14.S’agissantducas de M. Al-Assad, qui aurait déposé une requête contre la République de Djibouti devant la Commission africaine des droits de l’homme et des peuples, il convient de signaler que le Gouvernement djiboutien n’avait aucune connaissance des allégations de l’intéressé, qui affirme avoir été transféré à Djibouti depuis la Tanzanie pour y être interrogé à la demande de la CIA, avant d’être informé de l’affaire par la Commission africaine. Aucune entité djiboutienne n’a procédé à l’arrestation, au transport, à la détention ou au transfert de ce Yéménite vers un autre pays. À l’issue d’investigations, les autorités djiboutiennes confirment que la carte d’embarquement soumise comme preuve d’un vol à destination de Djibouti n’a été enregistrée ni par l’aviation civile de Djibouti, ni par celle de la Tanzanie. En tout état de cause, il n’existe pas de liaison aérienne régulière entre ces deux pays.
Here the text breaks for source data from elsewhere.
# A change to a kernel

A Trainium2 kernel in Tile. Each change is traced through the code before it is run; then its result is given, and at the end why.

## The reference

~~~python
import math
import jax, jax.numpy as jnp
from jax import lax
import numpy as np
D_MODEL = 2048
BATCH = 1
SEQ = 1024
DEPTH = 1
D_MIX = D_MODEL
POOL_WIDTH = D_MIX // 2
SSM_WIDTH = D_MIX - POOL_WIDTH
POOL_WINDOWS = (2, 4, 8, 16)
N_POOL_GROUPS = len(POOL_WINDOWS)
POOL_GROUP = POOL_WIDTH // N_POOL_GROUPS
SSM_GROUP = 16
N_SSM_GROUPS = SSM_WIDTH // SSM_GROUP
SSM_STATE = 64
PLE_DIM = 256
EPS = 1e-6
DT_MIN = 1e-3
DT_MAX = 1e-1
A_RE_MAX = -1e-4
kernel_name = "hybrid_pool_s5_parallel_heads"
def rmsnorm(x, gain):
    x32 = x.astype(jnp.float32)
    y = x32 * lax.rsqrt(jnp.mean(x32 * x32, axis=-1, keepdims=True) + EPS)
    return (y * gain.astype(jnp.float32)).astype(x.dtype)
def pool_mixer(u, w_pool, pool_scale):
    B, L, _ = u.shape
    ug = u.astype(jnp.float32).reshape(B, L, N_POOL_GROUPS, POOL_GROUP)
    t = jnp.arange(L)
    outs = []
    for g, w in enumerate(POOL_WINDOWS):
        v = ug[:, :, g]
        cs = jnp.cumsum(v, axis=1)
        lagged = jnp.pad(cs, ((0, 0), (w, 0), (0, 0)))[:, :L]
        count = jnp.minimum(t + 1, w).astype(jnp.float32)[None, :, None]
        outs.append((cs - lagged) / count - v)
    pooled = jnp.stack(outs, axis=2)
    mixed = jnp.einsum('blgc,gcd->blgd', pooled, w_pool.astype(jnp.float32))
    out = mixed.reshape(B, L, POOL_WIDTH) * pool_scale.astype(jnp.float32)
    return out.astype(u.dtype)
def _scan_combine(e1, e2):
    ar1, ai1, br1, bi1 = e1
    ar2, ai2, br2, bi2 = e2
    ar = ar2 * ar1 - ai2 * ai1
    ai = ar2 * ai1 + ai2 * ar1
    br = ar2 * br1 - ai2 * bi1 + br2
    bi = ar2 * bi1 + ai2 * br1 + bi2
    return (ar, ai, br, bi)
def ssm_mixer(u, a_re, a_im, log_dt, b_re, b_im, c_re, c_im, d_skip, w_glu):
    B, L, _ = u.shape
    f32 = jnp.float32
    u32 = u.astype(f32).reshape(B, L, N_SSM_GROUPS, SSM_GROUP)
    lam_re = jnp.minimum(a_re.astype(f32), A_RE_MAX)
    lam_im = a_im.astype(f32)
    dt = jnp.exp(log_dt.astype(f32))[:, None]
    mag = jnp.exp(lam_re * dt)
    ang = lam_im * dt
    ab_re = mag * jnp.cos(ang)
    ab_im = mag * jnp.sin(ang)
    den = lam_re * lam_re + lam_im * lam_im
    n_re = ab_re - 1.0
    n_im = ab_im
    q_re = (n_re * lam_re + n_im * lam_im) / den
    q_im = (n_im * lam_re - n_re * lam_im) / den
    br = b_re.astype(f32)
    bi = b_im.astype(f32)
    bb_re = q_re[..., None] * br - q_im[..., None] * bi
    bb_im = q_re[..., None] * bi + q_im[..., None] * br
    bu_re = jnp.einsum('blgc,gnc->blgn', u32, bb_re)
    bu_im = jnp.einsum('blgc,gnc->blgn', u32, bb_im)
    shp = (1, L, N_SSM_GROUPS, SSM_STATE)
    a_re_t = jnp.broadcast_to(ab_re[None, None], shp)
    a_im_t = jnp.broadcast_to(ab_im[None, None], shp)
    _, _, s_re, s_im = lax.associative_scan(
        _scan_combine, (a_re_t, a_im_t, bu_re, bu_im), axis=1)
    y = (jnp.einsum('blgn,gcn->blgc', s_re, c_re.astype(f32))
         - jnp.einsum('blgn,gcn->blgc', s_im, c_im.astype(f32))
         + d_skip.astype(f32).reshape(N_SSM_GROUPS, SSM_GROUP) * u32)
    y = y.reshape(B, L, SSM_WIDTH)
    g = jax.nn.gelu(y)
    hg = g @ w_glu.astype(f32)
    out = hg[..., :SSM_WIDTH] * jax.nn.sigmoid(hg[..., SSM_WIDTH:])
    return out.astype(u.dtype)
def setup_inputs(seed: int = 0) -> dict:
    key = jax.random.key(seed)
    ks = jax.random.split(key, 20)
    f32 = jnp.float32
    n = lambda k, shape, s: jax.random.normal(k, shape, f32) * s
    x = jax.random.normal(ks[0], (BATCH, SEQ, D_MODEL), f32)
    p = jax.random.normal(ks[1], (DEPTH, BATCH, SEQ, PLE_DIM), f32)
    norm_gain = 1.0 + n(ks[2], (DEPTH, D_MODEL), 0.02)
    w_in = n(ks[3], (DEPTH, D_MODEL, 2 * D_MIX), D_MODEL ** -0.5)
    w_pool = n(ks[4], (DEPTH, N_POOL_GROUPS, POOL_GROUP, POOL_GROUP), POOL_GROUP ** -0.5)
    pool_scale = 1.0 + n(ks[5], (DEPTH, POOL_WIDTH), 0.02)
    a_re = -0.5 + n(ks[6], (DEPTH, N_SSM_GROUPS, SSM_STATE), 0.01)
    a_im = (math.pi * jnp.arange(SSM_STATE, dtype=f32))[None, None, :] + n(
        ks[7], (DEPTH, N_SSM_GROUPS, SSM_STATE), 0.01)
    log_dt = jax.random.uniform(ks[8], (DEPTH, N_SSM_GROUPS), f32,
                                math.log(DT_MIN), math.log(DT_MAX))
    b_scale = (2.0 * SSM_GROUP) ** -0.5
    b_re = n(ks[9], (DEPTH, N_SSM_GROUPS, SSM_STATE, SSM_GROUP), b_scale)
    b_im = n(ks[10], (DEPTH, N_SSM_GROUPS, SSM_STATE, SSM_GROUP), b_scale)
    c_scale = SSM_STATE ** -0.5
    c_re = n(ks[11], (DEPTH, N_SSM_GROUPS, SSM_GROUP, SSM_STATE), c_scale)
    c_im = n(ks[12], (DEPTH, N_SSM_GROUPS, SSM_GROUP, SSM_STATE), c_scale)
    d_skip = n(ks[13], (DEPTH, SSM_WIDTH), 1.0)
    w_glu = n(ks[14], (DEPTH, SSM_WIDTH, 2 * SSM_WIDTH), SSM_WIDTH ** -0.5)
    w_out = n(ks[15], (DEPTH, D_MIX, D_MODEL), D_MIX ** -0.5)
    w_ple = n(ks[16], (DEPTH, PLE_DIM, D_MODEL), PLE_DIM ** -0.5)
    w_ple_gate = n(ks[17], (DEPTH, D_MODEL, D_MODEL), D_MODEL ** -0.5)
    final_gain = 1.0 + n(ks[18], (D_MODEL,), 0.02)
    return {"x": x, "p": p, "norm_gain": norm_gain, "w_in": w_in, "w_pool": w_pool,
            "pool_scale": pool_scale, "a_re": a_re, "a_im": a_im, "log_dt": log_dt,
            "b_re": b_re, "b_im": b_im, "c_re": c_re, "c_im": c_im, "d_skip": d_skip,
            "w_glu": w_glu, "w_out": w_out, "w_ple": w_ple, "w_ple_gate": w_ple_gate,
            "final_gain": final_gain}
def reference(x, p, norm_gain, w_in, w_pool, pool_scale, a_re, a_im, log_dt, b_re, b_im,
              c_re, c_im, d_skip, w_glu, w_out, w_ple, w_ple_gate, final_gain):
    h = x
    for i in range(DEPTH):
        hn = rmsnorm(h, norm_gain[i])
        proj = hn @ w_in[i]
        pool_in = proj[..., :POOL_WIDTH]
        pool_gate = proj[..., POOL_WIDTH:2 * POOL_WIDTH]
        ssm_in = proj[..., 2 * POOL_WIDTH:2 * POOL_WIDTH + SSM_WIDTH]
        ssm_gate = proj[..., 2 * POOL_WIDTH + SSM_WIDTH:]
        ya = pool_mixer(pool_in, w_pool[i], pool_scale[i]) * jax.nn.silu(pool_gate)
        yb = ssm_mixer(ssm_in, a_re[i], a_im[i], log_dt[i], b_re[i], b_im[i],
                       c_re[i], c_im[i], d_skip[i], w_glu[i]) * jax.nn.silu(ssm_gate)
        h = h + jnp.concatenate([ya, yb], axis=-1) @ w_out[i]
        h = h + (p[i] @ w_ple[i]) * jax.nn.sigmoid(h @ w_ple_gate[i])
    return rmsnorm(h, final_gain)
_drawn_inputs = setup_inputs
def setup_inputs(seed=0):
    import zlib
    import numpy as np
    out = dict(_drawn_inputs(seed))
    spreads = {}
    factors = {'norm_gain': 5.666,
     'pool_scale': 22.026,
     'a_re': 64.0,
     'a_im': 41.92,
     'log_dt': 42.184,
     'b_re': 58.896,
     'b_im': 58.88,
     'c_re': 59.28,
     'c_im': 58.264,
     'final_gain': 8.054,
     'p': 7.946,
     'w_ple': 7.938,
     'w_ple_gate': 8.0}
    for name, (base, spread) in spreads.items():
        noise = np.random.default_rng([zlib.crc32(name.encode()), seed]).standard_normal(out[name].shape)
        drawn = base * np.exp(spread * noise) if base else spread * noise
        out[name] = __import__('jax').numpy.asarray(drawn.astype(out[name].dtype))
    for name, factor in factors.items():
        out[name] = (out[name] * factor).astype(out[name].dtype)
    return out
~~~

15.M.  Abdou (Djibouti), résumant les fonctions et attributions de la Commission nationale des droits de l’homme (CNDH) telles qu’elles sont énoncées dans le décret no 2008-0103, dit que la Commission émet des avis et des recommandations et élabore des rapports sur les questions de partie générale relative à la promotion et la protection des droits de l’homme et sur les situations spécifiques de violation des droits de l’homme dans le pays, de sa propre initiative ou à la demande des pouvoirs publics. Elle contribue en outre à l’élaboration des rapports soumis par Djibouti aux organes conventionnels de l’ONU et à la Commission africaine des droits de l’homme. Grâce à la création, en 2008, de cette commission et du Comité interministériel de coordination du processus de rédaction et de soumission des rapports périodiques, le retard important accumulé dans la soumission des rapports périodiques a été résorbé et Djibouti a pu se soumettre à un Examen périodique universel en février 2009.
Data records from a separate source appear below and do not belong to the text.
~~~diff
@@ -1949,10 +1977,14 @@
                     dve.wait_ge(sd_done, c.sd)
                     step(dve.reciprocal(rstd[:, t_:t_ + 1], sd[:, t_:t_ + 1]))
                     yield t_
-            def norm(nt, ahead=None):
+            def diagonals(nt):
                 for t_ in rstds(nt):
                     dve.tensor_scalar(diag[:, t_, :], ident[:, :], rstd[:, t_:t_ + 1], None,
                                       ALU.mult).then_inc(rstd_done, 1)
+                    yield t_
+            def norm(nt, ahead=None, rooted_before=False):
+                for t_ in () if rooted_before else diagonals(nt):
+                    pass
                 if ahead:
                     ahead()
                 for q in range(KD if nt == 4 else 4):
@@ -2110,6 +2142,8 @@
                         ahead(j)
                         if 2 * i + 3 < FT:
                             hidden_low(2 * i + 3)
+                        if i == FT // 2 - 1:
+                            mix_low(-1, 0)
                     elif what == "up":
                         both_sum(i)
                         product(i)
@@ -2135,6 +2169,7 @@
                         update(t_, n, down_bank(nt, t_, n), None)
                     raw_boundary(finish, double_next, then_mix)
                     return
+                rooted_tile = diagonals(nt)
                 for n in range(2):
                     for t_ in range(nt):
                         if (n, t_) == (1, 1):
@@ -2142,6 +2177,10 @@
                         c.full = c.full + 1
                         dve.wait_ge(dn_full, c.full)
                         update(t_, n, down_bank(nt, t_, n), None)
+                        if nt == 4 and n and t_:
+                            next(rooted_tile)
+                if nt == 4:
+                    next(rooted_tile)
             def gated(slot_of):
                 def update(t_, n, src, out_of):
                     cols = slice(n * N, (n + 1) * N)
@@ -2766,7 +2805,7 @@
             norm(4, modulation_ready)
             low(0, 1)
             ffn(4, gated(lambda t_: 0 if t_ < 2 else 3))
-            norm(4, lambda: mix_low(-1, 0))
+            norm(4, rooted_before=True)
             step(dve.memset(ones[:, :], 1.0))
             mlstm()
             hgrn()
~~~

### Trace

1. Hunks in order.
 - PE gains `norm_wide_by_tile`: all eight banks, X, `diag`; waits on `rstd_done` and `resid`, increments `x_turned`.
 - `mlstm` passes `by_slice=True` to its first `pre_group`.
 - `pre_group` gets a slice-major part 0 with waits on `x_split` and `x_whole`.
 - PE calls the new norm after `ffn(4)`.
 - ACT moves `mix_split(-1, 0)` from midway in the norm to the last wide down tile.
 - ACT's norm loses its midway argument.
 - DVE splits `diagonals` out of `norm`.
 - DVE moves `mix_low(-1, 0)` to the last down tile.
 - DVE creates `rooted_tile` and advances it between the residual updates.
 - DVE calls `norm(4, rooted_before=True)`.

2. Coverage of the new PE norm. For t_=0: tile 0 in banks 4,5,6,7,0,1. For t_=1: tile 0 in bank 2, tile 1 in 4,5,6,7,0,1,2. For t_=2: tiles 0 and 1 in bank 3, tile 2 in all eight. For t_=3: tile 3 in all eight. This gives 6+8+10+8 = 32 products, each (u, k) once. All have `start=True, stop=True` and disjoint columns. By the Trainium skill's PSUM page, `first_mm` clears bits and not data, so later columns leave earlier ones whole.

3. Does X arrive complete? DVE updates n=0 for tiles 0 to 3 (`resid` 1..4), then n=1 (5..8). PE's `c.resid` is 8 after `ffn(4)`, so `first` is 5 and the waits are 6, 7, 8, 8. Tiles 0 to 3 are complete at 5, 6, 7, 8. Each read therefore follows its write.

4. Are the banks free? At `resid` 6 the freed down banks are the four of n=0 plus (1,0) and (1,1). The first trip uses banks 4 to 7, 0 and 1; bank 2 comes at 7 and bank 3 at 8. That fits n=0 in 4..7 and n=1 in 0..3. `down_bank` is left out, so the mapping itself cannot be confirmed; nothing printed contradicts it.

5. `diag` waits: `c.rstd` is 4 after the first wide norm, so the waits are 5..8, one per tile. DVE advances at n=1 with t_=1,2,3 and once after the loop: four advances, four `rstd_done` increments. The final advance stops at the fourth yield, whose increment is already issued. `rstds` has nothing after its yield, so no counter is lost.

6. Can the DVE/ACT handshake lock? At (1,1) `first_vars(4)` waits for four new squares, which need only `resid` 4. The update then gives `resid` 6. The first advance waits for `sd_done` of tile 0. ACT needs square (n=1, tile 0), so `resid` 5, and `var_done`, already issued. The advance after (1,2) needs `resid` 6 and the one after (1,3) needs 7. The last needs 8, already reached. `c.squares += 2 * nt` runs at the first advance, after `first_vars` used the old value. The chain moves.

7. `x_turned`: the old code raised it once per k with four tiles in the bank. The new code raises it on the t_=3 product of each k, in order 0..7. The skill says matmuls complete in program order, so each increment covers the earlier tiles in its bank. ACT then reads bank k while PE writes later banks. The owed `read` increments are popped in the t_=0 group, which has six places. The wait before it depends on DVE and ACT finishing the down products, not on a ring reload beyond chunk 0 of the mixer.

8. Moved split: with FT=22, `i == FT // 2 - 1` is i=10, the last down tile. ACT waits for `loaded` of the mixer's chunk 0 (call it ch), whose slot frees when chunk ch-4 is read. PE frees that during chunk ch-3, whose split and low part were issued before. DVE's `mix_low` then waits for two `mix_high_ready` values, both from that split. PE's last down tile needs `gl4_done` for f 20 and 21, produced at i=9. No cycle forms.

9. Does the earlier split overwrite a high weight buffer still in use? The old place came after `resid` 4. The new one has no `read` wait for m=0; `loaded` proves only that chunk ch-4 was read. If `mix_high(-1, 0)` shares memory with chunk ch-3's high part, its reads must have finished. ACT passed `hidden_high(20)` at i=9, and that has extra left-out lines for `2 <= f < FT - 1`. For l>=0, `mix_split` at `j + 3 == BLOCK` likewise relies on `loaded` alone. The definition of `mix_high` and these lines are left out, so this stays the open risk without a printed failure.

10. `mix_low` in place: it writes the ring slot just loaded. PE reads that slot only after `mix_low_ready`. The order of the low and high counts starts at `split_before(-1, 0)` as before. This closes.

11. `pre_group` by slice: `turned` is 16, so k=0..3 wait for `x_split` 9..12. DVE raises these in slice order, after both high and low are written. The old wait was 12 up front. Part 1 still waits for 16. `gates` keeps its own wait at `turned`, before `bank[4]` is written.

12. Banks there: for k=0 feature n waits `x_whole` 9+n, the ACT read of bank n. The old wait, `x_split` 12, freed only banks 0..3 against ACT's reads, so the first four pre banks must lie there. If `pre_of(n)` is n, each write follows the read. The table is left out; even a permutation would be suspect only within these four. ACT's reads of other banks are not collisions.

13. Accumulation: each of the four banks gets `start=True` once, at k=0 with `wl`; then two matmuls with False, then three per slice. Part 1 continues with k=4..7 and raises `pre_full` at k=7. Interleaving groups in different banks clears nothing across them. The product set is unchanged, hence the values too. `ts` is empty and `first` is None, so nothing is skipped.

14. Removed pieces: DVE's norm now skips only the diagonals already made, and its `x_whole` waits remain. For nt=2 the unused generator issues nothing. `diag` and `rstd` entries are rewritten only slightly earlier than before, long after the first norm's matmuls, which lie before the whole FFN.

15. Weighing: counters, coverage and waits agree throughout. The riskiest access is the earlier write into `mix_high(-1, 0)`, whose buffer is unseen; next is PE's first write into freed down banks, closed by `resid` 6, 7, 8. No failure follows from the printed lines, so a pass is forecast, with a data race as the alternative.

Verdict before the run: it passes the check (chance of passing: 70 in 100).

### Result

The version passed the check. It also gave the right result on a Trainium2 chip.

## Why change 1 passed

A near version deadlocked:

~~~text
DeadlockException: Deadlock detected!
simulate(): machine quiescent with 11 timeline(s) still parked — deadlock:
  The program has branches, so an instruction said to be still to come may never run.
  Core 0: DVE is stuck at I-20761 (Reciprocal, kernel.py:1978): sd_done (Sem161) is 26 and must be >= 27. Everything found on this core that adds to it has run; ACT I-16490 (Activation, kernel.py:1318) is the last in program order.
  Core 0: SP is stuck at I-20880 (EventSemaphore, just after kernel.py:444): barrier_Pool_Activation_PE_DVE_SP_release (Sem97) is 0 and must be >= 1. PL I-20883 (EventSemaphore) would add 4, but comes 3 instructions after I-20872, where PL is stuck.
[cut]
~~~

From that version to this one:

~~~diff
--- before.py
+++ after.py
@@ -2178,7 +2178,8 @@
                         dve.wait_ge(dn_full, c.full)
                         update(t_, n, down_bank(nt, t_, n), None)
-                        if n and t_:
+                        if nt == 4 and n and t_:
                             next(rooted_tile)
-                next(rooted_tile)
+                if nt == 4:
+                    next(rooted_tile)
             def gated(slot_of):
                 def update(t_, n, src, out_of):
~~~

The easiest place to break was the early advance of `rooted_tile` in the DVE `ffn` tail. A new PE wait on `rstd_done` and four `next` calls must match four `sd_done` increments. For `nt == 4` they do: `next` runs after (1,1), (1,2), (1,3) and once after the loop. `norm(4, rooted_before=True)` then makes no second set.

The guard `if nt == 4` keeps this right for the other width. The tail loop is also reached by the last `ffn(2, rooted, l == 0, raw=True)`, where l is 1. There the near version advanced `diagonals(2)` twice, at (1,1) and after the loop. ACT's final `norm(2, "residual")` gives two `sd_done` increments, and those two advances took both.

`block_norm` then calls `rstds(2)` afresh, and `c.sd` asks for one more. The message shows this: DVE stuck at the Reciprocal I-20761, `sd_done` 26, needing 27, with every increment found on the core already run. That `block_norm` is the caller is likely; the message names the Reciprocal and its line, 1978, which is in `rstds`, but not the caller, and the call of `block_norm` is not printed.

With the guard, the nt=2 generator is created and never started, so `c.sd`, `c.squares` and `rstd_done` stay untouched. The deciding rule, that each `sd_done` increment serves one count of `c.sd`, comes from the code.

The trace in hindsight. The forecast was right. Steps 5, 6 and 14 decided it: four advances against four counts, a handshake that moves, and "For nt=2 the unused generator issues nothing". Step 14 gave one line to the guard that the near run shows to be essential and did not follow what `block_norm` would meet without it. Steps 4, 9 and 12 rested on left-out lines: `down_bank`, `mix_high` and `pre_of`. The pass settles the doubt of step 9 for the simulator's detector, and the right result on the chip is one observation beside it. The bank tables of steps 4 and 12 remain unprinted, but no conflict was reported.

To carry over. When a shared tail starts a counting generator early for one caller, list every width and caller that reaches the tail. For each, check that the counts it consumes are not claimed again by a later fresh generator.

16.Des membres de la CNDH se sont récemment rendus à la prison de Gabode afin de vérifier les conditions de détention de personnes qui avaient été incarcérées après avoir participé à des manifestations, lors desquelles des édifices publics et privés avaient été saccagés à Djibouti. Ces détenus se plaignaient des restrictions qui leur étaient imposées concernant les visites familiales et de l’impossibilité de recevoir les soins médicaux dont ils avaient besoin. Un rapport a été soumis au Ministère de la justice par la Commission, qui a obtenu satisfaction puisque ces détenus ont été libérés.

17.Après avoir rendu visite à M. Mohamed Ahmed, dit Jabha, la Commission a confirmé que celui-ci n’avait pas été victime de tortures, mais qu’il souffrait d’une gastrite aiguë. Grâce à l’intervention de la Commission, les autorités pénitentiaires lui ont permis de recevoir les soins nécessaires à l’hôpital. L’intéressé se trouve toujours à la prison civile de Djibouti et la Commission a demandé aux autorités judiciaires de faire le nécessaire pour qu’il puisse être jugé sans tarder.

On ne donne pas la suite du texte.